Da mesma forma, a família foi ampliando os investimentos para atrair os turistas. Além da loja própria, onde são comercializadas as aguardentes fabricadas pela família, e do tour para conhecer a produção, o local possui restaurante, bar, tirolesa e uma gruta subterrânea, onde envelhecem a bebida, aberta à visitação.
O sítio é aberto ao público de sexta-feira a domingo e, apesar de receber um público considerável ao longo de todo o ano, Juliete diz que “falta incentivo, não só em Nova Venécia, mas nos municípios da região como um todo, para que mais pessoas invistam e, assim, mais visitantes sejam atraídos”.
Avanços na legislação podem impulsionar o setor
O Ministério do Turismo publicou, em setembro de 2025, uma portaria que estabelece condições para o cadastro de produtores rurais e agricultores familiares no Cadastur. A medida é considerada um marco, pois reconhece e dá visibilidade a quem oferece serviços turísticos nas propriedades, garantindo acesso a políticas e programas do Ministério.
Um dos pontos mais relevantes é que o produtor continua sendo reconhecido legalmente como produtor rural ou agricultor familiar, mesmo oferecendo serviços turísticos. Para o secretário de Estado do Turismo do Espírito Santo, Victor Coelho, “o Cadastur é a ferramenta que formaliza, qualifica e dá visibilidade nacional e segurança jurídica aos empreendimentos rurais, garantindo que o agroturismo capixaba continue sendo referência”.
A Setur trabalha com instâncias regionais e parceiros para ampliar a conscientização sobre a importância do registro. O Sebrae também auxilia produtores no processo.
Tendência
A 2ª edição da pesquisa “Demanda Turismo Rural”, divulgada pelo Ministério do Turismo em parceria com a Sprint Dados e a Rede Turismo Rural Consciente (Rede RDC), em junho de 2023, aponta o turismo rural como uma forte tendência no setor de viagens.
Principais resultados:
74% dos turistas que buscam o segmento procuram o interior do país para contemplar a natureza.
70% levam em conta o atributo “paz e tranquilidade” na escolha do destino.
73% são atraídos pela autenticidade da comida caseira.
60% escolheram trilhas entre mais de 40 atividades disponíveis no meio rural.
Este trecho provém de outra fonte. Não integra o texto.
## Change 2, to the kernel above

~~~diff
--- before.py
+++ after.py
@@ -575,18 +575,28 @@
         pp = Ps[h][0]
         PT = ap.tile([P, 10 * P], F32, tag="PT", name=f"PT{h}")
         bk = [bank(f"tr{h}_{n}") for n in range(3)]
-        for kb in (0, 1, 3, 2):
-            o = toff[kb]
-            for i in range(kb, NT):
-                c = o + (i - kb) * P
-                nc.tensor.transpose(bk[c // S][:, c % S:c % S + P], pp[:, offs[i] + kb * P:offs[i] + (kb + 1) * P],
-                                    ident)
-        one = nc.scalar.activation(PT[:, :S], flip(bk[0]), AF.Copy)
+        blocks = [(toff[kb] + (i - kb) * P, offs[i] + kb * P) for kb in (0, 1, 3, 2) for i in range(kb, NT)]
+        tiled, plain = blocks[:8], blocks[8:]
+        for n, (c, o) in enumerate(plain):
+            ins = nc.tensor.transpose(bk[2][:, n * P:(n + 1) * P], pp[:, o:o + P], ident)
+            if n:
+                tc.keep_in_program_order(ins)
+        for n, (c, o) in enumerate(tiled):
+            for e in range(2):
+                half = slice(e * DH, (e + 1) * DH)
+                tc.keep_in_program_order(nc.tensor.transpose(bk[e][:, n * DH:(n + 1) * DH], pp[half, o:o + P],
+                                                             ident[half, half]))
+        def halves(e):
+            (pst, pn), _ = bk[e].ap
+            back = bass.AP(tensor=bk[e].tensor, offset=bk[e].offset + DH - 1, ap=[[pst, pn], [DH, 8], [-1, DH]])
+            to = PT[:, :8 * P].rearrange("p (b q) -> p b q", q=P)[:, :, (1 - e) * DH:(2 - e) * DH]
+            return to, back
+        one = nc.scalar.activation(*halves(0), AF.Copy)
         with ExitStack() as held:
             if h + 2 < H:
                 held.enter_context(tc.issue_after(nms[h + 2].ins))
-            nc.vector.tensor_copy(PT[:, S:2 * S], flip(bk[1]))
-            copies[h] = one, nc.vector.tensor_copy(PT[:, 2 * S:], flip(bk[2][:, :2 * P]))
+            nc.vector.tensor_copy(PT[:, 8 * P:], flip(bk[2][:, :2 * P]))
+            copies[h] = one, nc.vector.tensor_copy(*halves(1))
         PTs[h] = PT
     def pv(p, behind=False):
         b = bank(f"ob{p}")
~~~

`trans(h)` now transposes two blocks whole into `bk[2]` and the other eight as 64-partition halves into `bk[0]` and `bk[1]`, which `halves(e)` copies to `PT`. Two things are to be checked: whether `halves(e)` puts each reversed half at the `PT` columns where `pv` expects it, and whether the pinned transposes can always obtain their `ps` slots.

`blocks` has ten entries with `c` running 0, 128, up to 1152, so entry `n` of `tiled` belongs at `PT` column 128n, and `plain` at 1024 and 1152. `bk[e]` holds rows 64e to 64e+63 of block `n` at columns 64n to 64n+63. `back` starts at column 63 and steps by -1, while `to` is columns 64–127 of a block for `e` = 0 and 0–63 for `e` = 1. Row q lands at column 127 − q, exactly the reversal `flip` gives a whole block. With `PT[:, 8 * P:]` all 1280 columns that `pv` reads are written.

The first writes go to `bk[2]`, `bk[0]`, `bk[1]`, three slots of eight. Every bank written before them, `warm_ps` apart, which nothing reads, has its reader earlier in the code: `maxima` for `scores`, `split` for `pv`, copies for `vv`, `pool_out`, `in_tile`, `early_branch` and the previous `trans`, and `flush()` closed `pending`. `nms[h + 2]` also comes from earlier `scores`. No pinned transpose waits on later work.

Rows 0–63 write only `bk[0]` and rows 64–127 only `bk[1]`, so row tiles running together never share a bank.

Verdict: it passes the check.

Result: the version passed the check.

Agroturismo x turismo rural
Turismo rural é a atividade turística que ocorre no meio rural, integrando produção agrícola, cultura, gastronomia, natureza e modos de vida do campo. Proporciona lazer, descanso e contato com tradições e saberes locais, gerando renda e fortalecendo a identidade das comunidades.
Agroturismo é uma modalidade dentro do turismo rural em que o visitante participa diretamente das atividades produtivas da propriedade — colheita, plantio, ordenha, preparo de alimentos, entre outras — vivenciando a rotina agrícola.